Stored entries
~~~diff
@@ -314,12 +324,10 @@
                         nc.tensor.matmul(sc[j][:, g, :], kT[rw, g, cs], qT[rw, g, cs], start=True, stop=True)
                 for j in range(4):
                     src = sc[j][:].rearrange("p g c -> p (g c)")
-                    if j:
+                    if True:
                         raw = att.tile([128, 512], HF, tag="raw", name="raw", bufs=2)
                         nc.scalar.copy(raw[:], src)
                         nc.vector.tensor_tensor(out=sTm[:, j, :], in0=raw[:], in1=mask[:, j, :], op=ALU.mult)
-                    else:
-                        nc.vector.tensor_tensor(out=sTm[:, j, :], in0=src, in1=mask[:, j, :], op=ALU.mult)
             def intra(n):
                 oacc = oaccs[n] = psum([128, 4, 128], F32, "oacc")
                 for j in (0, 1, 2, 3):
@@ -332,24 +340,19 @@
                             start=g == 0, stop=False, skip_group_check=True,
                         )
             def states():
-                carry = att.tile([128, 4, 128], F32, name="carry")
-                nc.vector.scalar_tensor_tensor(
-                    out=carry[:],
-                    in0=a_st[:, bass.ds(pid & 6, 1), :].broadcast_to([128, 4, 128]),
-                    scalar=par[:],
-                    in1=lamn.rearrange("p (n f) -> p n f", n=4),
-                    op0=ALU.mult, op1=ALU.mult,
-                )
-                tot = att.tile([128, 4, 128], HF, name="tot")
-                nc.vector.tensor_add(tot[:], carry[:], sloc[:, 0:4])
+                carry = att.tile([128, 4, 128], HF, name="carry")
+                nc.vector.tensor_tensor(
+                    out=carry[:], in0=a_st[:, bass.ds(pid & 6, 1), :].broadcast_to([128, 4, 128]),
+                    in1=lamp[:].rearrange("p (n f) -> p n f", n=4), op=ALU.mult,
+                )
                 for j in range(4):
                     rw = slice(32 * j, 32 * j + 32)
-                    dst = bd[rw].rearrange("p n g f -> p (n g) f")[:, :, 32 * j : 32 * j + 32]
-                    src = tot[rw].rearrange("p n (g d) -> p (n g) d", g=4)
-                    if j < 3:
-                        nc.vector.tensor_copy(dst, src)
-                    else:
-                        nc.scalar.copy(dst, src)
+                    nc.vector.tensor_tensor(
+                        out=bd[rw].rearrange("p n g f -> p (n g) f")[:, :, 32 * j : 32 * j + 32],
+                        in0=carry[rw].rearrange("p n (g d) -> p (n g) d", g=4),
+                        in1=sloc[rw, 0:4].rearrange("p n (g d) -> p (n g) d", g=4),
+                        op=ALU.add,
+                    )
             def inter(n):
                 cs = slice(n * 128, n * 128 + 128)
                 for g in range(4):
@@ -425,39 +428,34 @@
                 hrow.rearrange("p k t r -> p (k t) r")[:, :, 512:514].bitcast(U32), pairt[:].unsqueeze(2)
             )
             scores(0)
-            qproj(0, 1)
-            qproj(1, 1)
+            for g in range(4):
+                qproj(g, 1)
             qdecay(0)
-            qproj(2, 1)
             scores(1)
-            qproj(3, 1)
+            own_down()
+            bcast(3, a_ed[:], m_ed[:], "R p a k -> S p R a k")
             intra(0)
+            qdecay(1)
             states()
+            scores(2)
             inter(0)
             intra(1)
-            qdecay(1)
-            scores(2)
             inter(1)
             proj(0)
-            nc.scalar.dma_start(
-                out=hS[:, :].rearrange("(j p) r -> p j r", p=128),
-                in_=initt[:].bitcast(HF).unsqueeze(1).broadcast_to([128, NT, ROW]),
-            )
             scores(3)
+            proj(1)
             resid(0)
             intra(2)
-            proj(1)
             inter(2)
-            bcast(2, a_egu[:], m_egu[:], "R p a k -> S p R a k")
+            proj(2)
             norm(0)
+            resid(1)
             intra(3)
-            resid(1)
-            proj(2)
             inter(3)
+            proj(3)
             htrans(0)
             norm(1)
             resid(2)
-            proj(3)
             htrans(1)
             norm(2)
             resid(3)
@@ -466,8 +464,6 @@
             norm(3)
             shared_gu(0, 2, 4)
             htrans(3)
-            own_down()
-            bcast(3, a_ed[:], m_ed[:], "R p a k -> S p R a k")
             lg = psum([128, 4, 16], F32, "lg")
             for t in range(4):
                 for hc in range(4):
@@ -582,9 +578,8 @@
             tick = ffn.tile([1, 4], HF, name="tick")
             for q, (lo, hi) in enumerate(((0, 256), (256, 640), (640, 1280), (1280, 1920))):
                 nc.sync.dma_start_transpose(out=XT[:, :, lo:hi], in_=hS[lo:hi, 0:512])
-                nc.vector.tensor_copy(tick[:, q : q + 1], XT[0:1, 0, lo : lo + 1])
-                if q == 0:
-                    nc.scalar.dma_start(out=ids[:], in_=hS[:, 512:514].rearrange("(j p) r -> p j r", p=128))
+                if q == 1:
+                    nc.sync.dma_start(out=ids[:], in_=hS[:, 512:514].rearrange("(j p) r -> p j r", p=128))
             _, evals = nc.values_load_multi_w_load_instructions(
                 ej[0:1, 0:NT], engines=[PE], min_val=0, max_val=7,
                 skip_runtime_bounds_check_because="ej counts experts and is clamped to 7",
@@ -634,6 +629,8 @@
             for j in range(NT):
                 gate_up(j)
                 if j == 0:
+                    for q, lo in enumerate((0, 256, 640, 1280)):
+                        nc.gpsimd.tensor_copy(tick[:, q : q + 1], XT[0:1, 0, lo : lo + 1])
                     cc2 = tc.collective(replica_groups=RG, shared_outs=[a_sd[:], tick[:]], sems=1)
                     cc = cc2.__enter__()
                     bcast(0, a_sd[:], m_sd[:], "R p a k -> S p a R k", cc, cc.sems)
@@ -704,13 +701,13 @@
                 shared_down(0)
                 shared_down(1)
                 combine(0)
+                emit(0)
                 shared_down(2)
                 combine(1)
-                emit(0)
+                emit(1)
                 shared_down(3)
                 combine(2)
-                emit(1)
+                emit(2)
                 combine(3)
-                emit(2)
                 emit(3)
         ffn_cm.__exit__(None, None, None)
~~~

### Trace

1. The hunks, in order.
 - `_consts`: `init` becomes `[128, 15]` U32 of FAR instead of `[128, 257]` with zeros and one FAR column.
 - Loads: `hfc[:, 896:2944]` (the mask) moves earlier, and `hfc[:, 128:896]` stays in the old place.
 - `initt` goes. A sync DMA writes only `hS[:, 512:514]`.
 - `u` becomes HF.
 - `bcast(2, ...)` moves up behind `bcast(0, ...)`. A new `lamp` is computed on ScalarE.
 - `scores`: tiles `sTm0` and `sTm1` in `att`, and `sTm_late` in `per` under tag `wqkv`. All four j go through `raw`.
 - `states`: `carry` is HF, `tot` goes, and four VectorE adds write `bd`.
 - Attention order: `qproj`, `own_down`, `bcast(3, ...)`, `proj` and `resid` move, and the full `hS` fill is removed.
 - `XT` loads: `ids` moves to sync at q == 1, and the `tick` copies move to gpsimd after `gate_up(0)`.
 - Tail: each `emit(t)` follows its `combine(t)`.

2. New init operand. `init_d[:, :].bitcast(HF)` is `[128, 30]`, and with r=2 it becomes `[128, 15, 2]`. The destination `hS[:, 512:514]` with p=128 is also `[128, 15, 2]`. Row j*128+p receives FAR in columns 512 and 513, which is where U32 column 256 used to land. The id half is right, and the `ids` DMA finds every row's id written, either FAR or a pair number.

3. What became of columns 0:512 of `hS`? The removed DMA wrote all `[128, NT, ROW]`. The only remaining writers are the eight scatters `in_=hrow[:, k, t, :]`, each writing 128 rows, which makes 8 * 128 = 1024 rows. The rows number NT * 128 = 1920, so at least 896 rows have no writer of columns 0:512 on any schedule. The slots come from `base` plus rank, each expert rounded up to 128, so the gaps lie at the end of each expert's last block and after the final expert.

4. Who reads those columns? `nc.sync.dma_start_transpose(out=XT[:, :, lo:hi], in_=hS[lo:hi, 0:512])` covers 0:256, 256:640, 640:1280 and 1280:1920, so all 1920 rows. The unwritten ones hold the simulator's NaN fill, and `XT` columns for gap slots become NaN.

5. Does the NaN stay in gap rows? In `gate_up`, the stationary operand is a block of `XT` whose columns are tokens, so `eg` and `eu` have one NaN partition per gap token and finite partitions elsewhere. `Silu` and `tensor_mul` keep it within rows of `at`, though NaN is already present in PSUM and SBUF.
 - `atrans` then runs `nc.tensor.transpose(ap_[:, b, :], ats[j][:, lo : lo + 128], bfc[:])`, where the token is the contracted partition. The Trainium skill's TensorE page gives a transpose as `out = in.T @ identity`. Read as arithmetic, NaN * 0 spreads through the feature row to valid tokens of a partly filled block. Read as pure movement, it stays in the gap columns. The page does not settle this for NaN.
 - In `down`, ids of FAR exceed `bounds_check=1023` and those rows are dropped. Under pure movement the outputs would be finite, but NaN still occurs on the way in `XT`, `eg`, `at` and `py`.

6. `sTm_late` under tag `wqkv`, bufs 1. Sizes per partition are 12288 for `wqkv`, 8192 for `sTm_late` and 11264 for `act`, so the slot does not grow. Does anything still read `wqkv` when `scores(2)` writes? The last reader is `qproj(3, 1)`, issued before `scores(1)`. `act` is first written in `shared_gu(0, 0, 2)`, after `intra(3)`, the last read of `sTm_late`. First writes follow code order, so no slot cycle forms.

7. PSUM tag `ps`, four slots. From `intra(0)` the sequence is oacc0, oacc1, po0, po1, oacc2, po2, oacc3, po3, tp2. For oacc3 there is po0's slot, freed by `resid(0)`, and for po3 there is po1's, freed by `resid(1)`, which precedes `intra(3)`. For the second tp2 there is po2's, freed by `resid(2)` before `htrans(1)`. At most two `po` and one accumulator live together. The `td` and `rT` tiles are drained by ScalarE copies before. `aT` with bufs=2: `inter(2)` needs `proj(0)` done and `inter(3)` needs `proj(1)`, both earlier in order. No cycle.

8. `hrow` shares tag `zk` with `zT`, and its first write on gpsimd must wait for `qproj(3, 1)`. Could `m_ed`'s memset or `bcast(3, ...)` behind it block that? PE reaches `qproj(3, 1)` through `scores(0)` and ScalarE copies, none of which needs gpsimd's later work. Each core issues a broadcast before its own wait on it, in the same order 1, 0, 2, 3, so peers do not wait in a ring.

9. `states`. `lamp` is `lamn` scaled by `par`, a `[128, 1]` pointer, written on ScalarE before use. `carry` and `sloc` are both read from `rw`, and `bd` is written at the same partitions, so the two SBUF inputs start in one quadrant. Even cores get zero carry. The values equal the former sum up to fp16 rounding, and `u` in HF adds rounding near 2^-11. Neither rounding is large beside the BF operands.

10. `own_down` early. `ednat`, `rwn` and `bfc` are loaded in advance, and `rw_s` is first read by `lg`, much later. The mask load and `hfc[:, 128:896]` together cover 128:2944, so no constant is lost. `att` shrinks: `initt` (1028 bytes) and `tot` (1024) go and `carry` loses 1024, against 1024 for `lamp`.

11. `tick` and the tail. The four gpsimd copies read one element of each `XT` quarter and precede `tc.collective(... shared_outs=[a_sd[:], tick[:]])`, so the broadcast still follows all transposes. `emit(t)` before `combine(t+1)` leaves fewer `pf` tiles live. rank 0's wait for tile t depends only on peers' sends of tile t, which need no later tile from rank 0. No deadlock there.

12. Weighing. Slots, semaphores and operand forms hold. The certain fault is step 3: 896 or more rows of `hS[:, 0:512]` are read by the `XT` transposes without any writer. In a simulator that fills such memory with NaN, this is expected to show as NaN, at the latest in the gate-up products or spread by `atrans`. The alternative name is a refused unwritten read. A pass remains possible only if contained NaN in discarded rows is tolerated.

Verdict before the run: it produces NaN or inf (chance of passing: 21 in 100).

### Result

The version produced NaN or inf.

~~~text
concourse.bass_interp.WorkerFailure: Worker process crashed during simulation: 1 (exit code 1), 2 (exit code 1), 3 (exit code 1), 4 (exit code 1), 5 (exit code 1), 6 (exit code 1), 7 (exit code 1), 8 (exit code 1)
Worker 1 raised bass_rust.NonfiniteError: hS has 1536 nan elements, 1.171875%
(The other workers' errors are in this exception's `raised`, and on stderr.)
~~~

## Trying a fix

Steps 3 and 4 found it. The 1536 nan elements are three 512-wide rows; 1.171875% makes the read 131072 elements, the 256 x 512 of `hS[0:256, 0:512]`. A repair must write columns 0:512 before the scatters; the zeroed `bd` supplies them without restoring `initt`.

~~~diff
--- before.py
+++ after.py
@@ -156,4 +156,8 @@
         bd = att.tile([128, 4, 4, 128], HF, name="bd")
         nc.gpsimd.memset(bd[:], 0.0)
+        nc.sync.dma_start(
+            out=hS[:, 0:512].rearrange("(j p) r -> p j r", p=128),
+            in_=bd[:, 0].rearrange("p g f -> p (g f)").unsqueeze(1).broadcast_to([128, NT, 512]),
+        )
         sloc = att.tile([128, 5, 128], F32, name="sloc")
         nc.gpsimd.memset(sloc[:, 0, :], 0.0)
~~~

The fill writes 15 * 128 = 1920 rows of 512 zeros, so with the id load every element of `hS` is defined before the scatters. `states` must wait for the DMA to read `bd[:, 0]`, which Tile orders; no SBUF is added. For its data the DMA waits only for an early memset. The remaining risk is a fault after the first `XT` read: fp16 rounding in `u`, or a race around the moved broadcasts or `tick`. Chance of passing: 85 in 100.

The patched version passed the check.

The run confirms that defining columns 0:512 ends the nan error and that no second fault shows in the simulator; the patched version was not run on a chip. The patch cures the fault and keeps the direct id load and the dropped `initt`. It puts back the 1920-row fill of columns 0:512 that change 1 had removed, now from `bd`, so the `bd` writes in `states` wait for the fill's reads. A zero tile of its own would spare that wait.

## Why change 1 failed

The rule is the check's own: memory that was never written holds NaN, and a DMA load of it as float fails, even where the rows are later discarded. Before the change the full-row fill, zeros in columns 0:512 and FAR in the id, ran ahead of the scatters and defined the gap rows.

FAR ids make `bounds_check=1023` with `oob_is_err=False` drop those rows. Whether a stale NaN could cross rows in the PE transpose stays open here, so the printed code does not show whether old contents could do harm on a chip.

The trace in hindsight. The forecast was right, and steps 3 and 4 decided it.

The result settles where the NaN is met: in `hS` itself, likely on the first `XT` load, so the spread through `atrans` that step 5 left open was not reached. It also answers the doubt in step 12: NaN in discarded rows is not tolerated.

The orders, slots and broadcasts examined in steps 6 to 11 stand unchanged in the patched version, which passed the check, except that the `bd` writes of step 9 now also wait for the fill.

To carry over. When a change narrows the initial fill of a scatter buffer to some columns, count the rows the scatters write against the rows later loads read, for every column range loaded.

• Task details
Which lines hold the word "four"? Copy each of them from the records.

• Response to the exercise
 - `scores`: tiles `sTm0` and `sTm1` in `att`, and `sTm_late` in `per` under tag `wqkv`. All four j go through `raw`.
 - `states`: `carry` is HF, `tot` goes, and four VectorE adds write `bd`.
7. PSUM tag `ps`, four slots. From `intra(0)` the sequence is oacc0, oacc1, po0, po1, oacc2, po2, oacc3, po3, tp2. For oacc3 there is po0's slot, freed by `resid(0)`, and for po3 there is po1's, freed by `resid(1)`, which precedes `intra(3)`. For the second tp2 there is po2's, freed by `resid(2)` before `htrans(1)`. At most two `po` and one accumulator live together. The `td` and `rT` tiles are drained by ScalarE copies before. `aT` with bufs=2: `inter(2)` needs `proj(0)` done and `inter(3)` needs `proj(1)`, both earlier in order. No cycle.
11. `tick` and the tail. The four gpsimd copies read one element of each `XT` quarter and precede `tc.collective(... shared_outs=[a_sd[:], tick[:]])`, so the broadcast still follows all transposes. `emit(t)` before `combine(t+1)` leaves fewer `pf` tiles live. rank 0's wait for tile t depends only on peers' sends of tile t, which need no later tile from rank 0. No deadlock there.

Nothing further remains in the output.